══ Extracted data ══

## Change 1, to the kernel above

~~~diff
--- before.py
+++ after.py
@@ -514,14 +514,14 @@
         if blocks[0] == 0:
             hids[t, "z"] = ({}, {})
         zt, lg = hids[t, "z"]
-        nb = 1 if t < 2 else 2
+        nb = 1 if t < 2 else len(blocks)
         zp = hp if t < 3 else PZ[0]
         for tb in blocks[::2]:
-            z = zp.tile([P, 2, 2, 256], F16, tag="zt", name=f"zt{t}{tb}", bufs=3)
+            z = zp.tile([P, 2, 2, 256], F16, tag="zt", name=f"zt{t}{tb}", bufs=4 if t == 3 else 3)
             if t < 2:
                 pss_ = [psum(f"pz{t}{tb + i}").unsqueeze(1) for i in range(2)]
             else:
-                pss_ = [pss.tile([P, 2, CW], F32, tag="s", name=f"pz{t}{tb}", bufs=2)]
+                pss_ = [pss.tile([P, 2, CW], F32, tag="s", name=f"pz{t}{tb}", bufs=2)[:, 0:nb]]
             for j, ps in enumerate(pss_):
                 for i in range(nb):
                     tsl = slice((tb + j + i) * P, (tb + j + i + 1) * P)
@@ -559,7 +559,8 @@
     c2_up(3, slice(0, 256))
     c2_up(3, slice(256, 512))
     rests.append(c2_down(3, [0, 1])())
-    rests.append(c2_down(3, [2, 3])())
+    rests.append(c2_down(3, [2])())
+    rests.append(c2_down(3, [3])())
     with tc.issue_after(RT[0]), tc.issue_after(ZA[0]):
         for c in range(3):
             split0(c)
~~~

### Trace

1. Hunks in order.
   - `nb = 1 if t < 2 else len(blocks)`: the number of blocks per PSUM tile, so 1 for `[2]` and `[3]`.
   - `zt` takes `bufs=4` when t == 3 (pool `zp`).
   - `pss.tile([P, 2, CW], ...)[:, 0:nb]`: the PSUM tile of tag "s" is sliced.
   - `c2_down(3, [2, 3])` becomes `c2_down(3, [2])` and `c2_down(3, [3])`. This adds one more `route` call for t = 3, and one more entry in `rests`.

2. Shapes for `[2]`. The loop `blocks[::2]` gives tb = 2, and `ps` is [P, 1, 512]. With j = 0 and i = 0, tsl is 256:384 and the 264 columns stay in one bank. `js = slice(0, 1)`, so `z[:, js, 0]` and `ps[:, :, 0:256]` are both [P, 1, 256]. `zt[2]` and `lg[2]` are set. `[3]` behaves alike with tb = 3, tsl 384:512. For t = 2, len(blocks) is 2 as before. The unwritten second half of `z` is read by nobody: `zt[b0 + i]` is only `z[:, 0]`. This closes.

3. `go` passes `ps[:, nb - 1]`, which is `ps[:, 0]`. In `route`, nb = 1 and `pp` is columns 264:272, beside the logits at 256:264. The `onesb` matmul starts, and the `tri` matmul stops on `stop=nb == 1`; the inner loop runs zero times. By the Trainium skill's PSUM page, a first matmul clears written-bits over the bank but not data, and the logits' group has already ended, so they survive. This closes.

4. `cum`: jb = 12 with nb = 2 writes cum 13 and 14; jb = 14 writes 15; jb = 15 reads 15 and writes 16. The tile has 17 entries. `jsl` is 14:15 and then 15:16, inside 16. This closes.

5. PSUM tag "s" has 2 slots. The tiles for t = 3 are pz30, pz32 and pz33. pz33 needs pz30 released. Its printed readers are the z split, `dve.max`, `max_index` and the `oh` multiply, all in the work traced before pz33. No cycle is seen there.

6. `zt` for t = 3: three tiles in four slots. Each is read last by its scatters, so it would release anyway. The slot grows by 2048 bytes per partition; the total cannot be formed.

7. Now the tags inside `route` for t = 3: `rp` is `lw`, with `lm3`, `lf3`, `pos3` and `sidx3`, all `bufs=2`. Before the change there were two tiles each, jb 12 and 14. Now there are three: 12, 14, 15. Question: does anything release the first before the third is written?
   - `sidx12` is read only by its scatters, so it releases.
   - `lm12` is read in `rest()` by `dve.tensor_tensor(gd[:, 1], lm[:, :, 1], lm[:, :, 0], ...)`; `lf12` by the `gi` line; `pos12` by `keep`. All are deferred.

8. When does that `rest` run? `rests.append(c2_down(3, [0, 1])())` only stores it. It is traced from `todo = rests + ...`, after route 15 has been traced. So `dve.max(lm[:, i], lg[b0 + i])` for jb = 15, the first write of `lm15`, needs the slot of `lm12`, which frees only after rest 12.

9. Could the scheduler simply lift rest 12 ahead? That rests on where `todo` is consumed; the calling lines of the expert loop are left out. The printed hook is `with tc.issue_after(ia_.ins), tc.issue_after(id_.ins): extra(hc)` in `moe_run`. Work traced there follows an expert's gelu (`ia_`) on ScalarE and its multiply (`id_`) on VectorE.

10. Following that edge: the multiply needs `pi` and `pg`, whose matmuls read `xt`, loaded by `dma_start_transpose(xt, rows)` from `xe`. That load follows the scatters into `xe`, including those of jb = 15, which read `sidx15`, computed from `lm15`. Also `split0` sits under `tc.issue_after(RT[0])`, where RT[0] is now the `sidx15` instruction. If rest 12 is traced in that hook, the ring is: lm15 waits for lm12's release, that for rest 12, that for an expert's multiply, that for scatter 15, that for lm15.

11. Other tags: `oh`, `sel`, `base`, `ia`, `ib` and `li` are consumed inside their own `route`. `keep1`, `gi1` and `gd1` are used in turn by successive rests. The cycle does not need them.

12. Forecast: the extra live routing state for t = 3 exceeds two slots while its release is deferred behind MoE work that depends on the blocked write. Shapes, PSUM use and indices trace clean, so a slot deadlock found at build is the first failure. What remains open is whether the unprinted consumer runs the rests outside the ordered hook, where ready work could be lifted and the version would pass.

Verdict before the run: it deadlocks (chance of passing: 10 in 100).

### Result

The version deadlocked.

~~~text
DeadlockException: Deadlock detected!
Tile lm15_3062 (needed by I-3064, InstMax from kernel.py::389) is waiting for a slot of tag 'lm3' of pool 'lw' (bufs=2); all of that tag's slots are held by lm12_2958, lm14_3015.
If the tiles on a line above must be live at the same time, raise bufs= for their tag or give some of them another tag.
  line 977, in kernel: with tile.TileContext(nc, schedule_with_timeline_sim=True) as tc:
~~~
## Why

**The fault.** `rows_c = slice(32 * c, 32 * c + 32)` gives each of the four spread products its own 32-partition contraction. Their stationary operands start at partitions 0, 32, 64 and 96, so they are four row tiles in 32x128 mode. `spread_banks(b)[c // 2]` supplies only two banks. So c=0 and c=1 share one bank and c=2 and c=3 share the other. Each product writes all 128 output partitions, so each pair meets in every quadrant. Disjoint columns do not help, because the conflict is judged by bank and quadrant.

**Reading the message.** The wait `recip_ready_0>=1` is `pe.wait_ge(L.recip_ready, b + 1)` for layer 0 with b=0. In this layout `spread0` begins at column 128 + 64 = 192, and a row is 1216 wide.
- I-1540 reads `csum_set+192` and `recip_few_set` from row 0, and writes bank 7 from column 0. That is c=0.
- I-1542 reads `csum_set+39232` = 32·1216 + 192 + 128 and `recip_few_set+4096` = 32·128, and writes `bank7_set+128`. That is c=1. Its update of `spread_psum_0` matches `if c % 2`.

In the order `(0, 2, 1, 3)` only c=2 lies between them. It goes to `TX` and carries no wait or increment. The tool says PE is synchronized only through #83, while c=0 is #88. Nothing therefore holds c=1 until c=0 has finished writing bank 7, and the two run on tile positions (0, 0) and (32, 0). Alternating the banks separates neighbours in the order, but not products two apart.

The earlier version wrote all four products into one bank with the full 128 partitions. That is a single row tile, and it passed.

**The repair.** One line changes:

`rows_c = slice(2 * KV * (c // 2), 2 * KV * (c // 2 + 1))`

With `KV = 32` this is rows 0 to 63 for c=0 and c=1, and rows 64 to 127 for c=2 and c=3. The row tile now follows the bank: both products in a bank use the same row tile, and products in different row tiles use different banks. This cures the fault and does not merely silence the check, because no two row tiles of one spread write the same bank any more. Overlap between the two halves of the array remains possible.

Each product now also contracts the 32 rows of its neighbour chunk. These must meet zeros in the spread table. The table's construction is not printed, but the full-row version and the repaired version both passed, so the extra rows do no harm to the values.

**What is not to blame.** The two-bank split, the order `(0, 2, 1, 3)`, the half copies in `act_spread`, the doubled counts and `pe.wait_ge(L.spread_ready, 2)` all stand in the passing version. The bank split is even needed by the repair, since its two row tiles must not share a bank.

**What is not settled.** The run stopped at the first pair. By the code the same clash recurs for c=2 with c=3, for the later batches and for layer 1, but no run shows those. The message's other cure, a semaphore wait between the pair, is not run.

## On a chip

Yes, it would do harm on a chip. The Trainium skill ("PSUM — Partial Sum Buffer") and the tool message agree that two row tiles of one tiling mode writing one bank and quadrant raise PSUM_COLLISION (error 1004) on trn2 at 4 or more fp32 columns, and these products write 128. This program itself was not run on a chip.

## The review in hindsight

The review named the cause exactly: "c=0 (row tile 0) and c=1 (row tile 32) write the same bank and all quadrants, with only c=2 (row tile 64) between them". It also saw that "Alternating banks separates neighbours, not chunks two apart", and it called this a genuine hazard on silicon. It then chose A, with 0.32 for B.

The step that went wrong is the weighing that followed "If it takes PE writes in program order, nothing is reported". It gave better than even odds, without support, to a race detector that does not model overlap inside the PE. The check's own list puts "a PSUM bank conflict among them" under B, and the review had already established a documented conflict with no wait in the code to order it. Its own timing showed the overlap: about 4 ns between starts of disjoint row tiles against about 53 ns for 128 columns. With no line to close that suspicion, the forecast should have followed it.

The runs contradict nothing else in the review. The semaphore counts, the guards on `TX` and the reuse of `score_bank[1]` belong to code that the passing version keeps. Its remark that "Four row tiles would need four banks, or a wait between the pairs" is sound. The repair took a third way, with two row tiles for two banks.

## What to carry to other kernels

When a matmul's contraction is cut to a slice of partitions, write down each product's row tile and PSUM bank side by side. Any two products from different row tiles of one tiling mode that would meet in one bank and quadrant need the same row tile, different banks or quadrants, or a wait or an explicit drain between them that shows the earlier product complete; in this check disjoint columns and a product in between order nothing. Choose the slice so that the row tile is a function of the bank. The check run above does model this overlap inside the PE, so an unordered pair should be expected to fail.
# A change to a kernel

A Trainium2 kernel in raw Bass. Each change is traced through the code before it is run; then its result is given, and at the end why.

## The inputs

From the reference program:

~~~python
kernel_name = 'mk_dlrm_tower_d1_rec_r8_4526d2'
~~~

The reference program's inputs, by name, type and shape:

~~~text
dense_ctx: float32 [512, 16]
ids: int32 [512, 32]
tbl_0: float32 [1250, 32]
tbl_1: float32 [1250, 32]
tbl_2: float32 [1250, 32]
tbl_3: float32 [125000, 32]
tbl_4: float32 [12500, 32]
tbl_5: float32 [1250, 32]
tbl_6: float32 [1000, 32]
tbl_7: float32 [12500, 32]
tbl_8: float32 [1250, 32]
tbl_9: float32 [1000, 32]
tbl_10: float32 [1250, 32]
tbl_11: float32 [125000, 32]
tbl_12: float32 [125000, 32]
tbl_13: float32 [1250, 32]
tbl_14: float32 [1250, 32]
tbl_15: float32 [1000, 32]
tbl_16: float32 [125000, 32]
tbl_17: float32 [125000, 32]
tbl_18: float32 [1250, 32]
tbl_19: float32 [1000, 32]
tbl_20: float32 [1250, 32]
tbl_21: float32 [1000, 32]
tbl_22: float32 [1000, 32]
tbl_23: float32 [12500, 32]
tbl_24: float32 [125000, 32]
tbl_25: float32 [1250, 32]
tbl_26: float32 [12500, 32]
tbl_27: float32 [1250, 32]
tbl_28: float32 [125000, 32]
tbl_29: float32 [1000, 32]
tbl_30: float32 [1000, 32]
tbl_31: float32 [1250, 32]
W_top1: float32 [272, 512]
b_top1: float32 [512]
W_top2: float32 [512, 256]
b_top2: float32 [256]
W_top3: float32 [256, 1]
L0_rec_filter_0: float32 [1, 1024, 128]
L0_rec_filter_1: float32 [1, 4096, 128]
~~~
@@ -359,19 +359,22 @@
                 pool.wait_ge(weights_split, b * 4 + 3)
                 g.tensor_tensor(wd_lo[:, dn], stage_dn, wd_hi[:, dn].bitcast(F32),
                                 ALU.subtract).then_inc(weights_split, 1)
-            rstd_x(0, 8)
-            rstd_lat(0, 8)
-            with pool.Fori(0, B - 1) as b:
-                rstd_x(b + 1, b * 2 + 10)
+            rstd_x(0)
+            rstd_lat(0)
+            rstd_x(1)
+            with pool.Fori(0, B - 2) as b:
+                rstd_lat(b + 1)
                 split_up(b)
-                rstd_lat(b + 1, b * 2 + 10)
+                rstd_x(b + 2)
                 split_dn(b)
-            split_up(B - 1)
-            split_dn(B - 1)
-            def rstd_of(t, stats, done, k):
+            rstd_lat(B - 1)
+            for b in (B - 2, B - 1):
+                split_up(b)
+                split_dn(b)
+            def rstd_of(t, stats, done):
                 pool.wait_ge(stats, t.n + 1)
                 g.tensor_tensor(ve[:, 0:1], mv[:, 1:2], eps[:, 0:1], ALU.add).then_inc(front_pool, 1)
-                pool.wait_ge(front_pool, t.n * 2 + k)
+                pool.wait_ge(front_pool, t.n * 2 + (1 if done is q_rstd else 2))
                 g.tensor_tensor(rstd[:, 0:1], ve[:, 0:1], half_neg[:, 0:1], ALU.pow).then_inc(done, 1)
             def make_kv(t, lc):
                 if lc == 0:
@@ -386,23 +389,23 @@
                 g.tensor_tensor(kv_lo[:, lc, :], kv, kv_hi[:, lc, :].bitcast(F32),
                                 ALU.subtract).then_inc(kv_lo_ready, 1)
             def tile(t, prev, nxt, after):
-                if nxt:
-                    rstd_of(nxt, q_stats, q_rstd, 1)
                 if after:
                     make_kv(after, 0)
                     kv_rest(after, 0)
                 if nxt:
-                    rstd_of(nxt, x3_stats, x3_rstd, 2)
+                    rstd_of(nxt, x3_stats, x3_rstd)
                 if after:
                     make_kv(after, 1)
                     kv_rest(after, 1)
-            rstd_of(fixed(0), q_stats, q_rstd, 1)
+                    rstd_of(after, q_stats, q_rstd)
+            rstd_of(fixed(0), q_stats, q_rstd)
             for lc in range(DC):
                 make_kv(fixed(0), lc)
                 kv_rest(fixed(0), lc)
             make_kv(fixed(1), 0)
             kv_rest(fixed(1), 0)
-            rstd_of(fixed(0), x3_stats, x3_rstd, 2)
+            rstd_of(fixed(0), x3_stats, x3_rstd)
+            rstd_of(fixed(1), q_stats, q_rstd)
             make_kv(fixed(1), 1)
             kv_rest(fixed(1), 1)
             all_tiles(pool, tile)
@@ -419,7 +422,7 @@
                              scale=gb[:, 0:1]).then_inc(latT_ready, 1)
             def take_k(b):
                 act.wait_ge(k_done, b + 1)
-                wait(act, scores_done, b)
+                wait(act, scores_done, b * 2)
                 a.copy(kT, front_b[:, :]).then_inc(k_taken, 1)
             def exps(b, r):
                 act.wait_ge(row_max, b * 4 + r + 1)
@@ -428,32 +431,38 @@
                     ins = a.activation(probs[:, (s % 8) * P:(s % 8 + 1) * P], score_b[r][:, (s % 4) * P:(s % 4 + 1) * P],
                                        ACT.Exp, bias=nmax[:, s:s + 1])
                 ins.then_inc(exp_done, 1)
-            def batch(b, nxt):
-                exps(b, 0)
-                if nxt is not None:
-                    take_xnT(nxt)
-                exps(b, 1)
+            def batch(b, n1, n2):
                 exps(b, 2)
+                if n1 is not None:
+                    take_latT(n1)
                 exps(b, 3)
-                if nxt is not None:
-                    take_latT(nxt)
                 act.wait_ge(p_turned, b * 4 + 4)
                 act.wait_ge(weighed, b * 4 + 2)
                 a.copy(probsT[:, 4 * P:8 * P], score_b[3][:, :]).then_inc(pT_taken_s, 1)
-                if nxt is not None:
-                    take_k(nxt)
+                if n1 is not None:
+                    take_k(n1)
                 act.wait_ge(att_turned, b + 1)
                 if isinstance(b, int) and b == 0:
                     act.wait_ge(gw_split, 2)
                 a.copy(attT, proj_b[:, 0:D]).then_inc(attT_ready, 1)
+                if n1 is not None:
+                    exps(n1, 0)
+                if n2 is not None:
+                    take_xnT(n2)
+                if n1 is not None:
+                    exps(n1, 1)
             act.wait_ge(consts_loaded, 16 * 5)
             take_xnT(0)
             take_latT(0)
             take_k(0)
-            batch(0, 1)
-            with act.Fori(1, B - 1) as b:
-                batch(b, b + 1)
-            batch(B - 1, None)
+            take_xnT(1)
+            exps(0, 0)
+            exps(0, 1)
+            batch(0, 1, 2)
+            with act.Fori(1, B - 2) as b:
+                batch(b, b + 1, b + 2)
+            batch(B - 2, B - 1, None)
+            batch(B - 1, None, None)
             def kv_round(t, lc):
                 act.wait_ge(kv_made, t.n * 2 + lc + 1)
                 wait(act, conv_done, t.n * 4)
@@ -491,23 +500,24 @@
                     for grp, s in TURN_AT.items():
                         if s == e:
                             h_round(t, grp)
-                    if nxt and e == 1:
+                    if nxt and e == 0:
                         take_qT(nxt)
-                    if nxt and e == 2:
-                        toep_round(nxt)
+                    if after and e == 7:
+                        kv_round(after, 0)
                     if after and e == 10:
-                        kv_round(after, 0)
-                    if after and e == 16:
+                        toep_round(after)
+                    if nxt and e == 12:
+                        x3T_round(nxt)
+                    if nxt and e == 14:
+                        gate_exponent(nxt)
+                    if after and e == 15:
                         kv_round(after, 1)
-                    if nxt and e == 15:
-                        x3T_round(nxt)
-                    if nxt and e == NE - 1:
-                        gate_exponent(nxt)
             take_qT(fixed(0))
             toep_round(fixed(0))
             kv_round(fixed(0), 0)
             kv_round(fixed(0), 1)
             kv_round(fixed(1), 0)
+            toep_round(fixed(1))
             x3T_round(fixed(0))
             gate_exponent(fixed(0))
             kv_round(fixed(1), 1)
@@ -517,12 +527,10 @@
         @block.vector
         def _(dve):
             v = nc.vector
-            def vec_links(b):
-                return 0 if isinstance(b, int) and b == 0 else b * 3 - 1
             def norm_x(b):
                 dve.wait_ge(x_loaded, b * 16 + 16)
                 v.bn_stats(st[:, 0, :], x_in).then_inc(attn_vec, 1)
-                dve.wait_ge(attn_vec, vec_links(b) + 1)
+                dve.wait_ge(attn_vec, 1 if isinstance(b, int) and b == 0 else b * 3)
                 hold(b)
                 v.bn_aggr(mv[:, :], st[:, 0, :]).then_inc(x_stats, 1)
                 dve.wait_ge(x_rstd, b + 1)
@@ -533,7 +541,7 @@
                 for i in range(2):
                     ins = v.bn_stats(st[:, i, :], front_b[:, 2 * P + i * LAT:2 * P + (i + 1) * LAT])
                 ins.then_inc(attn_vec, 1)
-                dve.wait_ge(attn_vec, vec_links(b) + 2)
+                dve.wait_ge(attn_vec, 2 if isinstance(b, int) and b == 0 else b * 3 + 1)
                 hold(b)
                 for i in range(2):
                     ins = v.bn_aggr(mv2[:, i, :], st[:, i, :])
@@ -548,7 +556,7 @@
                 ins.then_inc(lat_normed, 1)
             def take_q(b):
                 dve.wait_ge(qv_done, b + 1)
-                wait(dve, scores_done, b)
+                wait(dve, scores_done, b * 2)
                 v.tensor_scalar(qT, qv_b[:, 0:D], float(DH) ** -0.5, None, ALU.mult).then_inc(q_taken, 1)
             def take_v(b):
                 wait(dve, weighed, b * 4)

═══

An exact copy of the lines above between the line holding "ins = a.activation(probs[:, (s" and the line holding "act.wait_ge(p_turned, b *", inclusive, is the whole answer.

* _Result of this task_
                     ins = a.activation(probs[:, (s % 8) * P:(s % 8 + 1) * P], score_b[r][:, (s % 4) * P:(s % 4 + 1) * P],
                                        ACT.Exp, bias=nmax[:, s:s + 1])
                 ins.then_inc(exp_done, 1)
-            def batch(b, nxt):
-                exps(b, 0)
-                if nxt is not None:
-                    take_xnT(nxt)
-                exps(b, 1)
+            def batch(b, n1, n2):
                 exps(b, 2)
+                if n1 is not None:
+                    take_latT(n1)
                 exps(b, 3)
-                if nxt is not None:
-                    take_latT(nxt)
                 act.wait_ge(p_turned, b * 4 + 4)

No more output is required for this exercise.